Banyaknya korban tewas dan tingginya angka pengungsi akibat krisis Suriah membuat dunia internasional prihatin. Keprihatian dunia internasional semakin besar ketika melihat gas sarin digunakan di Ghouta. Untuk merespon hal tersebut, maka pemerintah Rusia menginisiasi kesepakatan Jenewa yang disetujui oleh AS dengan tujuan untuk melucuti senjata kimia Suriah.
Dalam hal ini, pihak Suriah menyambut dengan tangan terbuka atas kesepakatan Jenewa. Artinya bahwa dalam satu minggu ini, pihak Suriah akan menyerahkan kontrol senjata kimianya kepada dunia internasional. Selain itu dalam kesepakatan Jenewa juga disebutkan bahwa senjata kimia Suriah akan dimusnahkan setidak-tidaknya pada pertengahan 2014.
Momentum Jenewa
Terwujudnya kesepakatan Jenewa yang melibatakan AS dan Rusia terkait pelucutan senjata kimia Suriah bisa menjadi momentum yang baik untuk melucuti senjata kimia negara lain. Dalam konteks ini adalah kepemilikan senjata kimia Israel. Militer Israel telah terbukti menggunakan bom fosfor (phosphorous bombs) dalam invasinya ke Jalur Gaza pada akhir tahun 2008-2009 yang telah menewaskan kurang lebih 1.314 warga Gaza. Tidak hanya di Jalur Gaza, militer Israel juga telah mengunakan bom yang sama ketika terjadi Perang Israel-Hizbullah pada tahun 2006.

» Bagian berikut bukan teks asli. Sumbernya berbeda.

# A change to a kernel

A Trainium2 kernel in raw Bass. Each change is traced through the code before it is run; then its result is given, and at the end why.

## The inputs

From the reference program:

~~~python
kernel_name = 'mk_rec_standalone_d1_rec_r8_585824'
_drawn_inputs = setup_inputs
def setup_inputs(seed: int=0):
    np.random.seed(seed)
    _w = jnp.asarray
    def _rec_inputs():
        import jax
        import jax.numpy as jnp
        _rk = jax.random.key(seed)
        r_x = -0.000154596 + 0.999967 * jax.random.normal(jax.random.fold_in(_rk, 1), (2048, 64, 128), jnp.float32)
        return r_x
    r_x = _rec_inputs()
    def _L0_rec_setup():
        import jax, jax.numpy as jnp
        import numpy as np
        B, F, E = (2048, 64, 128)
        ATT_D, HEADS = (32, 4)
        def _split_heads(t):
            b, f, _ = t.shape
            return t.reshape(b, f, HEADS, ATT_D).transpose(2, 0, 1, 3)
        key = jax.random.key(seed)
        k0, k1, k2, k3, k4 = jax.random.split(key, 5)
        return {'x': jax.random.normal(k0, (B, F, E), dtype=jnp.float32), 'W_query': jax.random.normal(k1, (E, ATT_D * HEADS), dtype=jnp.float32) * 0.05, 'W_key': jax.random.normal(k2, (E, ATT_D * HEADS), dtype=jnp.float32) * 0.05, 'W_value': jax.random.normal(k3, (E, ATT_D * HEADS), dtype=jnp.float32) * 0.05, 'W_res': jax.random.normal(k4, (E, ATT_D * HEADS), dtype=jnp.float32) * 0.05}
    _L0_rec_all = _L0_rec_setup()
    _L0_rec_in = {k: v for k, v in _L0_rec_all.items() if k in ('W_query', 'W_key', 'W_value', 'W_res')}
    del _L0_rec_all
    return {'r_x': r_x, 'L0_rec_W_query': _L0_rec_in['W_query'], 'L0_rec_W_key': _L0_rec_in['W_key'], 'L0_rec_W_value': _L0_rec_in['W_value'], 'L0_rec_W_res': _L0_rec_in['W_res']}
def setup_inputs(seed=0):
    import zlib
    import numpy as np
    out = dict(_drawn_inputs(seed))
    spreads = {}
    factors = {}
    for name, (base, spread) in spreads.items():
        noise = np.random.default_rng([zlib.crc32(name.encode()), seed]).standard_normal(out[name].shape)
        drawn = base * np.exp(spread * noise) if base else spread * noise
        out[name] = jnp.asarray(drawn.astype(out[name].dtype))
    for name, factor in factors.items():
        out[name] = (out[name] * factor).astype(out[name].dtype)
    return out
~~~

Apa yang dilakukan oleh militer Israel dalam invasi ke Gaza dan perang dengan Hizbullah harus membuka mata pihak Barat untuk tidak melakukan standar ganda (double standard). Israel dan Suriah adalah merupakan negara-negara yang tidak meratifikasi CWC (Chemical Weapons Convention) dan BWC (Biological Weapons Convention). Hal ini tentu sangat berbahaya bagi stabilitas keamanan internasional mengingat dahsyatnya dampak senjata kimia maupun biologi bagi kemanusiaan.
Terkait dengan dampak dari senjata kimia, bom fosfor bisa mengakibatkan tubuh melepuh dan terbakar sehingga korban akan mengalami cacat seumur hidup. Sementara gas sarin mempunyai dampak yang 26 kali lebih mematikan daripada gas sianida. Dampak akibat gas ini bisa mengakibatkan kematian seperti tercekik.
Berangkat dari paparan di atas, maka kesepakatan Jenewa bisa menjadi momentum yang tepat tidak hanya bagi pemerintahan Suriah dalam hal pelucutan senjata kimianya, tetapi juga menjadi entry point bagi dunia internasional untuk melakukan hal yang sama atas kepemilikan senjata kimia Israel. Wallahu A’lam.

[1] Dosen Hubungan Internasional, Fisipol, Universitas Gadjah Mada (UGM) Yogyakarta.